In the final step, a shallow random forest classifier was trained on the sorted probability outputs, applying a weighting factor of 10 to melanoma images. This strategy aimed to increase specificity, minimize false negatives, and leverage the entirety of the output data, not just the pixel with the highest probability. Incorporating this method raised the AUC to 88.5% on the validation set (Fig. 1D).

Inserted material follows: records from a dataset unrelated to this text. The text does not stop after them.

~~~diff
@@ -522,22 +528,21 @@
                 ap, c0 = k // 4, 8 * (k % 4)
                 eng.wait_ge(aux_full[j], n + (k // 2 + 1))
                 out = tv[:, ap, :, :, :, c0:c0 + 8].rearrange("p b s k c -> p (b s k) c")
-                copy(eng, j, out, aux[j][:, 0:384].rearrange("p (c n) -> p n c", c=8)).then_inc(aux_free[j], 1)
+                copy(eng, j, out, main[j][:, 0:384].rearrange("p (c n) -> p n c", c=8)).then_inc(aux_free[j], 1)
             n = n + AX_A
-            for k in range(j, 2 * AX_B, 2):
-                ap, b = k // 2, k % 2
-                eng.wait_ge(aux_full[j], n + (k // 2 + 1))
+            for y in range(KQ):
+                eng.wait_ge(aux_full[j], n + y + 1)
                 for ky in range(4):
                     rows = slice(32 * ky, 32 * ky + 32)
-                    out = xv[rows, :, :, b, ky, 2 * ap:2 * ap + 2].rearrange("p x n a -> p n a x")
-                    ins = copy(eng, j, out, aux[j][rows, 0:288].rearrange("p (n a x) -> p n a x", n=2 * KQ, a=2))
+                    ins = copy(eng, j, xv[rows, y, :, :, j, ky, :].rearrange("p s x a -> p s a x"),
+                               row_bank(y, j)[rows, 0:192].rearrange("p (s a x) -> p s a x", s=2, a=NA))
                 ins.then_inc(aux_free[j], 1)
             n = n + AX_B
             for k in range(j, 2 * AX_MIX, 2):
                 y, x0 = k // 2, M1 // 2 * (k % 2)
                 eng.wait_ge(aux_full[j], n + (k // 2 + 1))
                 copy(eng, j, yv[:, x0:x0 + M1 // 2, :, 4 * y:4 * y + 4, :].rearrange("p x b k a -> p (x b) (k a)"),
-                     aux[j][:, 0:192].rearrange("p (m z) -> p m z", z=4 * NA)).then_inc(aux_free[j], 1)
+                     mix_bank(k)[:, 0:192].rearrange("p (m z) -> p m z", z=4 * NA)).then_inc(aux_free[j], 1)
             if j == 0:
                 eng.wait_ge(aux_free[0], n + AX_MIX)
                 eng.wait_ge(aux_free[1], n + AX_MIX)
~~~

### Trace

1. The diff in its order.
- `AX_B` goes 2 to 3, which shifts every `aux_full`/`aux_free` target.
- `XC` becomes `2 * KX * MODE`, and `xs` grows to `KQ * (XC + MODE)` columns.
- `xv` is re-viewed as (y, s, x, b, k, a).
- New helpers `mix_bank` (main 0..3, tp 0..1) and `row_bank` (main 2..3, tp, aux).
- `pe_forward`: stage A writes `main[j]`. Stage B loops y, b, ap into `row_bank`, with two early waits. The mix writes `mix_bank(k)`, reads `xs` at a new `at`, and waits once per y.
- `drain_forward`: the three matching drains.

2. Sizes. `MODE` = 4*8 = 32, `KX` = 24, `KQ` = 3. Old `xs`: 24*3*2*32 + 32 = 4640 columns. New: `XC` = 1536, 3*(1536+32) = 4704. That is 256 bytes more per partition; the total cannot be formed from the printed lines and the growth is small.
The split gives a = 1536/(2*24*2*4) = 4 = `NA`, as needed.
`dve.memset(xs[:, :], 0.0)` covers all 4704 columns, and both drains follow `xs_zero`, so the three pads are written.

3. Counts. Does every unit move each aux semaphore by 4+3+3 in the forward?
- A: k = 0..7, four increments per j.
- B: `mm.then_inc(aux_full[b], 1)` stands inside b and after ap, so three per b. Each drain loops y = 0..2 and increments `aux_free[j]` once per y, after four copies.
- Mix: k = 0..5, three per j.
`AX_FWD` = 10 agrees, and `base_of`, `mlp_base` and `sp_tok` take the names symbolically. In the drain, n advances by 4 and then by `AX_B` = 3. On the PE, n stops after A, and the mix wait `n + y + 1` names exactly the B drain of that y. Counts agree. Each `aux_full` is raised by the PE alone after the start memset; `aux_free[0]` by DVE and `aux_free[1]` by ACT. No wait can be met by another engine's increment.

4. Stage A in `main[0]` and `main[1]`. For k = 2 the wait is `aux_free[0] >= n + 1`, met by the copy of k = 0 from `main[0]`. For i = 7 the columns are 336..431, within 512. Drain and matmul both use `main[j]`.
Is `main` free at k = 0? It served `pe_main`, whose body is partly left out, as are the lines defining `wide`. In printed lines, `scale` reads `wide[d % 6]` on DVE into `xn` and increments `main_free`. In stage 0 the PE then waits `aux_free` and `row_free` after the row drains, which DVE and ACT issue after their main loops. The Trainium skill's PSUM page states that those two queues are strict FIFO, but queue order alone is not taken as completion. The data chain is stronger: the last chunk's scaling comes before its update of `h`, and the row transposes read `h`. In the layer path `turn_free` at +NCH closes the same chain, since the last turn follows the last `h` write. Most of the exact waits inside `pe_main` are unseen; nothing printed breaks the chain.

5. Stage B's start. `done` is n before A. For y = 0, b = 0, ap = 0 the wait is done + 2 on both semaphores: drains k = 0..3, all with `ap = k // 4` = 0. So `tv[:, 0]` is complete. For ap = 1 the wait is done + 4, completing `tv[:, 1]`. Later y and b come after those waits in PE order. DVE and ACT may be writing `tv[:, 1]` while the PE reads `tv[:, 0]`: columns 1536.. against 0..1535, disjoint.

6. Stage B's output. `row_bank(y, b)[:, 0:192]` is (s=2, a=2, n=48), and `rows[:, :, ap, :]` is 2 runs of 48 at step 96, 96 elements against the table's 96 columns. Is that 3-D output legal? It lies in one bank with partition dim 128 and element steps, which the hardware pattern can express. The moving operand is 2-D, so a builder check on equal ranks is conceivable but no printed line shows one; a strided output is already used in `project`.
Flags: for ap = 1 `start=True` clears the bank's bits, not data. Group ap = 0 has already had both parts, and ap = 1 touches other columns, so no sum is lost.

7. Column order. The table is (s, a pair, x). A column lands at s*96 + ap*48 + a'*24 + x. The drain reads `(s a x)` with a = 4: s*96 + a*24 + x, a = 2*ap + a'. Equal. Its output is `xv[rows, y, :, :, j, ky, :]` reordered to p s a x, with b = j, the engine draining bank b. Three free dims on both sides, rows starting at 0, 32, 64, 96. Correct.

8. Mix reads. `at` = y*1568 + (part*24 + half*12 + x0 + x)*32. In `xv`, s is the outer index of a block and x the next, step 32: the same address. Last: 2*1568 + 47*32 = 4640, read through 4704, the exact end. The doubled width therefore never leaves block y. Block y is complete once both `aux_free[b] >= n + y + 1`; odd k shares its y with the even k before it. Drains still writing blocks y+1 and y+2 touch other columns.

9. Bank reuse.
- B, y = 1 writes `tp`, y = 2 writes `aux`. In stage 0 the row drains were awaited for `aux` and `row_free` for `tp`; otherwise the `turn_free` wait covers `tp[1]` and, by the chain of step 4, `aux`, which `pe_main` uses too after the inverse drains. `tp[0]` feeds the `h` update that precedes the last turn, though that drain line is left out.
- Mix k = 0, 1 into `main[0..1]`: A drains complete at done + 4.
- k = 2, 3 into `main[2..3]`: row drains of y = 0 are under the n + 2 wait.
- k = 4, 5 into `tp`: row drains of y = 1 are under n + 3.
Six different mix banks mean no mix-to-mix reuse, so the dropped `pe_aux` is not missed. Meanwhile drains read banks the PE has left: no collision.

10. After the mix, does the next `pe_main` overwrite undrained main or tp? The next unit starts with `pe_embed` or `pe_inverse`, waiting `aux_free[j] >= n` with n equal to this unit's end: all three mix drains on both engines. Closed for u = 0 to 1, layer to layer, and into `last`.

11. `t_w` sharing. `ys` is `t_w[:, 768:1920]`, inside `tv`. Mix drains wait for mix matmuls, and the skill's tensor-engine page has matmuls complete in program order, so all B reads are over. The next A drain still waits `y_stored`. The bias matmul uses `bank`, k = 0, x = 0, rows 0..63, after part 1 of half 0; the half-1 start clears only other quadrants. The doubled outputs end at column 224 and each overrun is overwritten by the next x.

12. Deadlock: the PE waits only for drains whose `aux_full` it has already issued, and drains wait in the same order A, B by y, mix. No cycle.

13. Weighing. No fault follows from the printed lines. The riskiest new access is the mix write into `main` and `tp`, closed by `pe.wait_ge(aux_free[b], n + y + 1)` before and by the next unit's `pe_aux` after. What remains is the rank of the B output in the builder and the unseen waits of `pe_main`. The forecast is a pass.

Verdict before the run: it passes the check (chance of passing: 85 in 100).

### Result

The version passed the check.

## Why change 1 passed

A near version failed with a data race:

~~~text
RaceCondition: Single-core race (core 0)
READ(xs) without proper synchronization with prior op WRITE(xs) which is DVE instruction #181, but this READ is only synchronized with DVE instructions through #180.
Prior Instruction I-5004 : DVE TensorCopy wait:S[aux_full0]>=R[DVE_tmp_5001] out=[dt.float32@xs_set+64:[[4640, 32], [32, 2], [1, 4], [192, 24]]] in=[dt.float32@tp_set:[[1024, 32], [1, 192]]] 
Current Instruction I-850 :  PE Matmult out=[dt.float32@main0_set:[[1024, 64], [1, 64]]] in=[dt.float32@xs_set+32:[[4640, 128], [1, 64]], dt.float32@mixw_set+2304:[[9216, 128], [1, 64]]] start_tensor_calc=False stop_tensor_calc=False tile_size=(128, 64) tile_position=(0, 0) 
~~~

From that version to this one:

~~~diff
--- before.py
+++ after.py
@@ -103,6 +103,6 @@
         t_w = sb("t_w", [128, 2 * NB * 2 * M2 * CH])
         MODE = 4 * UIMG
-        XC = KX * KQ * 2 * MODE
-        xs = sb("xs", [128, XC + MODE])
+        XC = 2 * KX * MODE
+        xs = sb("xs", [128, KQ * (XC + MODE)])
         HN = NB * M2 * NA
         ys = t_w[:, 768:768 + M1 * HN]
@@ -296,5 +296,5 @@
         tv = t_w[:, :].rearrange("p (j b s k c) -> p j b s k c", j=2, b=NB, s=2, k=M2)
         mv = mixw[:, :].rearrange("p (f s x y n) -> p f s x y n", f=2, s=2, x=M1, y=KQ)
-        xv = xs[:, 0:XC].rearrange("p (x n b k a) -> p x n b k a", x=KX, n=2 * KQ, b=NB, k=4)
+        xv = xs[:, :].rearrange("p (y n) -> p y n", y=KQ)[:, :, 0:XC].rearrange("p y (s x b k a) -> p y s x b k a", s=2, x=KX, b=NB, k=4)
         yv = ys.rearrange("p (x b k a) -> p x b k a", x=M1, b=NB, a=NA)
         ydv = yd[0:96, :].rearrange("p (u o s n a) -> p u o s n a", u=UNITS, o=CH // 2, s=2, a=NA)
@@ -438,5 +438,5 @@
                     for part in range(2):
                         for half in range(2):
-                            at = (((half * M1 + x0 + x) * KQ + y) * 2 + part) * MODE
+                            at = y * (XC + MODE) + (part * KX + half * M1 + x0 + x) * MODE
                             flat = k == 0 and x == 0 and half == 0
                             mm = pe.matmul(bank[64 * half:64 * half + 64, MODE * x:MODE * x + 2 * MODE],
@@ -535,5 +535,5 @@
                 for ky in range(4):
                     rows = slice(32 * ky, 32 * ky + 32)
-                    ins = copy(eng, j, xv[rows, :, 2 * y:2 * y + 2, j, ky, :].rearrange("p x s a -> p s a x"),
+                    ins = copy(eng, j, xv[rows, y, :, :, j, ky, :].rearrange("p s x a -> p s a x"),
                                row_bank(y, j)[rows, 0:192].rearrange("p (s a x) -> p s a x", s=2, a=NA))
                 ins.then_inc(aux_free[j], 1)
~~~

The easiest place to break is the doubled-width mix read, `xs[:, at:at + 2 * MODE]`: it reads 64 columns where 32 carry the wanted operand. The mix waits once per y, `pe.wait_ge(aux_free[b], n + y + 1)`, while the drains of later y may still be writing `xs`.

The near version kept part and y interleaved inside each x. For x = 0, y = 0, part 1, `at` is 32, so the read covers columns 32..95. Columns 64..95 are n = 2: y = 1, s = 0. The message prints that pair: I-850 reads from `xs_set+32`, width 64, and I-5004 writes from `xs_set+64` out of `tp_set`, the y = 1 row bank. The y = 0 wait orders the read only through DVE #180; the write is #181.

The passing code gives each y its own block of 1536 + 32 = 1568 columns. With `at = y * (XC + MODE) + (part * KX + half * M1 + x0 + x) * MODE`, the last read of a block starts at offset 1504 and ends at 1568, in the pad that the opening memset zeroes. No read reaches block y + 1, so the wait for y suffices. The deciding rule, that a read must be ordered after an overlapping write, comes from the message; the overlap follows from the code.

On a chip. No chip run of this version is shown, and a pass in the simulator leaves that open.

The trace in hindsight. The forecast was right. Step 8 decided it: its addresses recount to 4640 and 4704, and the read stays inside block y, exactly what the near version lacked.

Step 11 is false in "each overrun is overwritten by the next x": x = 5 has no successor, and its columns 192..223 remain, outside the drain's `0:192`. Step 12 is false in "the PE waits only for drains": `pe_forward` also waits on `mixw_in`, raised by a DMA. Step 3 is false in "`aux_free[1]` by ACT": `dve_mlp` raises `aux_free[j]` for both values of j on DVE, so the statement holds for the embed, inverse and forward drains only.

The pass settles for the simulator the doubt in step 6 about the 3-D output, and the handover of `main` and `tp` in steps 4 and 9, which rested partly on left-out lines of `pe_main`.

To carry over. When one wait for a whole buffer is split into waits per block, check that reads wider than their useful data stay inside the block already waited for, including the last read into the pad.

Validation of the algorithm
Statistical analysis and performance comparison
Statistical analysis was performed to compare the sensitivities and specificities of human observers (resident ophthalmologists, n = 6, consultant ophthalmologists, n = 3, and ocular oncologists, n = 3) against the gold standard diagnoses of choroidal melanoma or nevi. During the testing phase of fundus photograph assessment, both human evaluators and the algorithm were blinded to any additional patient and lesion information, encompassing clinical diagnoses and follow-up histories. The Kruskal-Wallis test was utilized to assess the overall differences among the groups for both sensitivity and specificity. Post-hoc pairwise comparisons were conducted using Dunn's test, with Bonferroni correction of P values. Mann-Whitney U tests were employed to compare the algorithm’s performance with the aggregated sensitivities and specificities of human observers. The AUC of the algorithm was compared with the AUCs of MOLES and TFSOM-UHHD score, and pairwise DeLong’s tests. Bonferroni correction was applied to multiple comparisons. P values of less than 0.05 was considered to indicate statistical significance, with all P values being two-sided. Statistical significance and confidence intervals were calculated using SciPy (version 0.15.1) and R (version 4.2.2) with the stats, PMCMRplus, pROC, dunn.test, and dplyr packages.